(Task directions): Start at the line in the entries below that contains "- New helpers", stop at the line that contains "- Four new memsets", and output exactly the lines in that span, both ends included.

(Material shown):
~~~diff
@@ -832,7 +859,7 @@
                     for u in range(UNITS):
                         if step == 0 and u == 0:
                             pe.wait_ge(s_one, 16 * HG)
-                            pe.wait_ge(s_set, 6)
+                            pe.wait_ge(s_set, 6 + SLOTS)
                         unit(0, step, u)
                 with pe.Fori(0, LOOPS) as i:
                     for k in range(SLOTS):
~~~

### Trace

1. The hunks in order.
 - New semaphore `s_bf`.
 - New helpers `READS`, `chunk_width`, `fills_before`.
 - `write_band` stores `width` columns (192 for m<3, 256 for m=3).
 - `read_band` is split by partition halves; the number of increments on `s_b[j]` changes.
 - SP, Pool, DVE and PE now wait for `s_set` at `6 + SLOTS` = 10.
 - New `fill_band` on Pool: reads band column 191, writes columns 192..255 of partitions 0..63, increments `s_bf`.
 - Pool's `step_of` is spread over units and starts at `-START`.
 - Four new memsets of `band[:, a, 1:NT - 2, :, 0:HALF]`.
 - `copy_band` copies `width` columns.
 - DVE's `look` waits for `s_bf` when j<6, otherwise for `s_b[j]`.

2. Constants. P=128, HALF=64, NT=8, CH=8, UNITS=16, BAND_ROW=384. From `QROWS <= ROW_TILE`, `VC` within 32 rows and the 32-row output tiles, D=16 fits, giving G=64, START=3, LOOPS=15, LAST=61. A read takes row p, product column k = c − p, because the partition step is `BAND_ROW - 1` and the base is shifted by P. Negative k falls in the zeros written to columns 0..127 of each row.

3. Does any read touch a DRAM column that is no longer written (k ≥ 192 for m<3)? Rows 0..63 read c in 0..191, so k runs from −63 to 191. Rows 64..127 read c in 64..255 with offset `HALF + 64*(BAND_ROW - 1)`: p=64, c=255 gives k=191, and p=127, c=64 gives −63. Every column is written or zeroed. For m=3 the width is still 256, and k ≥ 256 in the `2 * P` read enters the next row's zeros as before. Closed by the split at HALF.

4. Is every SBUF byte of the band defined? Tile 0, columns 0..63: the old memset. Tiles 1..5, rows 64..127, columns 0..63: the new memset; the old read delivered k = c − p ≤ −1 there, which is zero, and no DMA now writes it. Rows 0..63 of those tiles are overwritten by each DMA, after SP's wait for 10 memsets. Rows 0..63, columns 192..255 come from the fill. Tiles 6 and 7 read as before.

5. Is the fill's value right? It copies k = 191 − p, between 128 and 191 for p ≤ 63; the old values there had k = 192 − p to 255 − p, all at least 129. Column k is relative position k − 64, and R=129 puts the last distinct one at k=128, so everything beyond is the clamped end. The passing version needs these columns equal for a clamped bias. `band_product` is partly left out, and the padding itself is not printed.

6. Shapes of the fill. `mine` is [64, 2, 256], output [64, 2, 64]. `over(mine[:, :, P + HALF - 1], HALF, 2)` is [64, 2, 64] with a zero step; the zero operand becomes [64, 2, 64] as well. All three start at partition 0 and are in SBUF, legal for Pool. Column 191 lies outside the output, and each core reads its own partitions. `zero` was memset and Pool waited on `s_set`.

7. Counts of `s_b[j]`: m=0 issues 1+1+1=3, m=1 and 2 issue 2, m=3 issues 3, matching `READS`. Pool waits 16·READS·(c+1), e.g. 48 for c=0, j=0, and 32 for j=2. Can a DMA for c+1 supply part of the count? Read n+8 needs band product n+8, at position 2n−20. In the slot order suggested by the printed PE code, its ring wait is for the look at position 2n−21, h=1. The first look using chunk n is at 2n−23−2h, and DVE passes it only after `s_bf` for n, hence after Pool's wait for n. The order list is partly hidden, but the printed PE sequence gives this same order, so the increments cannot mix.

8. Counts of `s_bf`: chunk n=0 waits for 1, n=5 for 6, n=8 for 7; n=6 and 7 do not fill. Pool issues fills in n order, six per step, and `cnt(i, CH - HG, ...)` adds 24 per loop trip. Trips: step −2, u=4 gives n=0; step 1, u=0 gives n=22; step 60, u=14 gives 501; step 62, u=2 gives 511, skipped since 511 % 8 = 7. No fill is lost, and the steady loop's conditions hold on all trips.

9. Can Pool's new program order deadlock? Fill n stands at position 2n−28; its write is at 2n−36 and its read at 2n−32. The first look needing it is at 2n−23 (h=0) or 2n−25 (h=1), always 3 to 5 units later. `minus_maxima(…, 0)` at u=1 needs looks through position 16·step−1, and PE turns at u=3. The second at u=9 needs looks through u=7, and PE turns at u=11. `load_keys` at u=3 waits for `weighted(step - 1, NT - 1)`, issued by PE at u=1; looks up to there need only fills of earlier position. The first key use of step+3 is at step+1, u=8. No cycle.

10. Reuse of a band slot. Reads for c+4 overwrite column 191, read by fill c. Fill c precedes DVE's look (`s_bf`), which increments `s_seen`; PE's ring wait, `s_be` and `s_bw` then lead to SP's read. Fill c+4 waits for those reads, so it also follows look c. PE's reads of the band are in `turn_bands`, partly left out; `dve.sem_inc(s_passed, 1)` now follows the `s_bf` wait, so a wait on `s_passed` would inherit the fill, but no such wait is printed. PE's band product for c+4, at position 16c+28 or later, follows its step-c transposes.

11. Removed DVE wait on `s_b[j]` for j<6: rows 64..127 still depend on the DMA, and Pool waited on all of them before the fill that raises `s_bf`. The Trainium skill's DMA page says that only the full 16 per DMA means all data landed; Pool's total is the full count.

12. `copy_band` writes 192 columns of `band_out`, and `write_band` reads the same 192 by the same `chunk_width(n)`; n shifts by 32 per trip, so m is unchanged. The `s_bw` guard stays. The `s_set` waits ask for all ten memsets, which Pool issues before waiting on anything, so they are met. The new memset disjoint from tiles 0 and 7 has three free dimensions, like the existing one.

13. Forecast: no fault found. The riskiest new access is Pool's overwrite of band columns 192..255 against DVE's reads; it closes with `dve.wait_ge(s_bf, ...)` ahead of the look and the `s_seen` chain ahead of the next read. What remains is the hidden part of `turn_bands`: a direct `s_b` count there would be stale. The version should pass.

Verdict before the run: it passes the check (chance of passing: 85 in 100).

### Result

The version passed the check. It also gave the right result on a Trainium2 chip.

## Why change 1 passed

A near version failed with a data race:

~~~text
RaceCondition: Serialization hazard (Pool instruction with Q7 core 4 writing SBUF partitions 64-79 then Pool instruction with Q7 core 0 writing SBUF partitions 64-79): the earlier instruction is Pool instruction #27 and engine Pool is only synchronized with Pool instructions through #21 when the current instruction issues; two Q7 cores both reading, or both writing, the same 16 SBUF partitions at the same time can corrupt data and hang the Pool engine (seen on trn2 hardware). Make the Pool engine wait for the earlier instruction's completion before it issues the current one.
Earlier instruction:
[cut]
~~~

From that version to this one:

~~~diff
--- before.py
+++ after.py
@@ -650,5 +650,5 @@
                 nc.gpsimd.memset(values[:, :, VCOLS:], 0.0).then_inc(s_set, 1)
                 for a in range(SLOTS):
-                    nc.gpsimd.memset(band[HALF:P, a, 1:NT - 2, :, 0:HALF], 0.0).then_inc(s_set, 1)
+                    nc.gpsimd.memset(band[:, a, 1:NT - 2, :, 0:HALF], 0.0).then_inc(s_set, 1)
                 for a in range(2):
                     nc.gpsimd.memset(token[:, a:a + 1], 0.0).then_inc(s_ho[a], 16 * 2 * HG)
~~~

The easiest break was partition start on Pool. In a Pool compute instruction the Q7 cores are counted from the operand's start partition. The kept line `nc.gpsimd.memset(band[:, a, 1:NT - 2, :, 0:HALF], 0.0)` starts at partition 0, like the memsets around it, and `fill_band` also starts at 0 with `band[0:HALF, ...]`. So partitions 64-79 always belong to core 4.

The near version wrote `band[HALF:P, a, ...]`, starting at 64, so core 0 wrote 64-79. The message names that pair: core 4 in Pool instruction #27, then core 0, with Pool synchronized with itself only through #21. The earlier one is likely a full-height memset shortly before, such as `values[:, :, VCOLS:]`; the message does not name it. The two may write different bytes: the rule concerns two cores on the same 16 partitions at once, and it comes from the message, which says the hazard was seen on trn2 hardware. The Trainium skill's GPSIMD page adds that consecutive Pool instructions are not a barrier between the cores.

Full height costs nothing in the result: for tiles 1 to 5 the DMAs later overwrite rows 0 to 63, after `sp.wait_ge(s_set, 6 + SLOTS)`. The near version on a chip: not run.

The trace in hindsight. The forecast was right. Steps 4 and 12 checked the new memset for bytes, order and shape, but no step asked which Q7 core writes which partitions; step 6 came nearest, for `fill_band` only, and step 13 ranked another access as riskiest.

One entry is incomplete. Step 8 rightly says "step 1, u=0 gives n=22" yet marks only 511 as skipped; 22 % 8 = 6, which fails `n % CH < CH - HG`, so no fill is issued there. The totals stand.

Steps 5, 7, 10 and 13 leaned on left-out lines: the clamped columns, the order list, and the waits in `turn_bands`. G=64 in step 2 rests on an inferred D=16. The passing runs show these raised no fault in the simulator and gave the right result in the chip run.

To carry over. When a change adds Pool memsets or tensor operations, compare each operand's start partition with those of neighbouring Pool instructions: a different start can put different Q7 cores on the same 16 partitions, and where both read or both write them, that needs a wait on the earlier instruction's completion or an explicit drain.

(Answer box):
 - New helpers `READS`, `chunk_width`, `fills_before`.
 - `write_band` stores `width` columns (192 for m<3, 256 for m=3).
 - `read_band` is split by partition halves; the number of increments on `s_b[j]` changes.
 - SP, Pool, DVE and PE now wait for `s_set` at `6 + SLOTS` = 10.
 - New `fill_band` on Pool: reads band column 191, writes columns 192..255 of partitions 0..63, increments `s_bf`.
 - Pool's `step_of` is spread over units and starts at `-START`.
 - Four new memsets of `band[:, a, 1:NT - 2, :, 0:HALF]`.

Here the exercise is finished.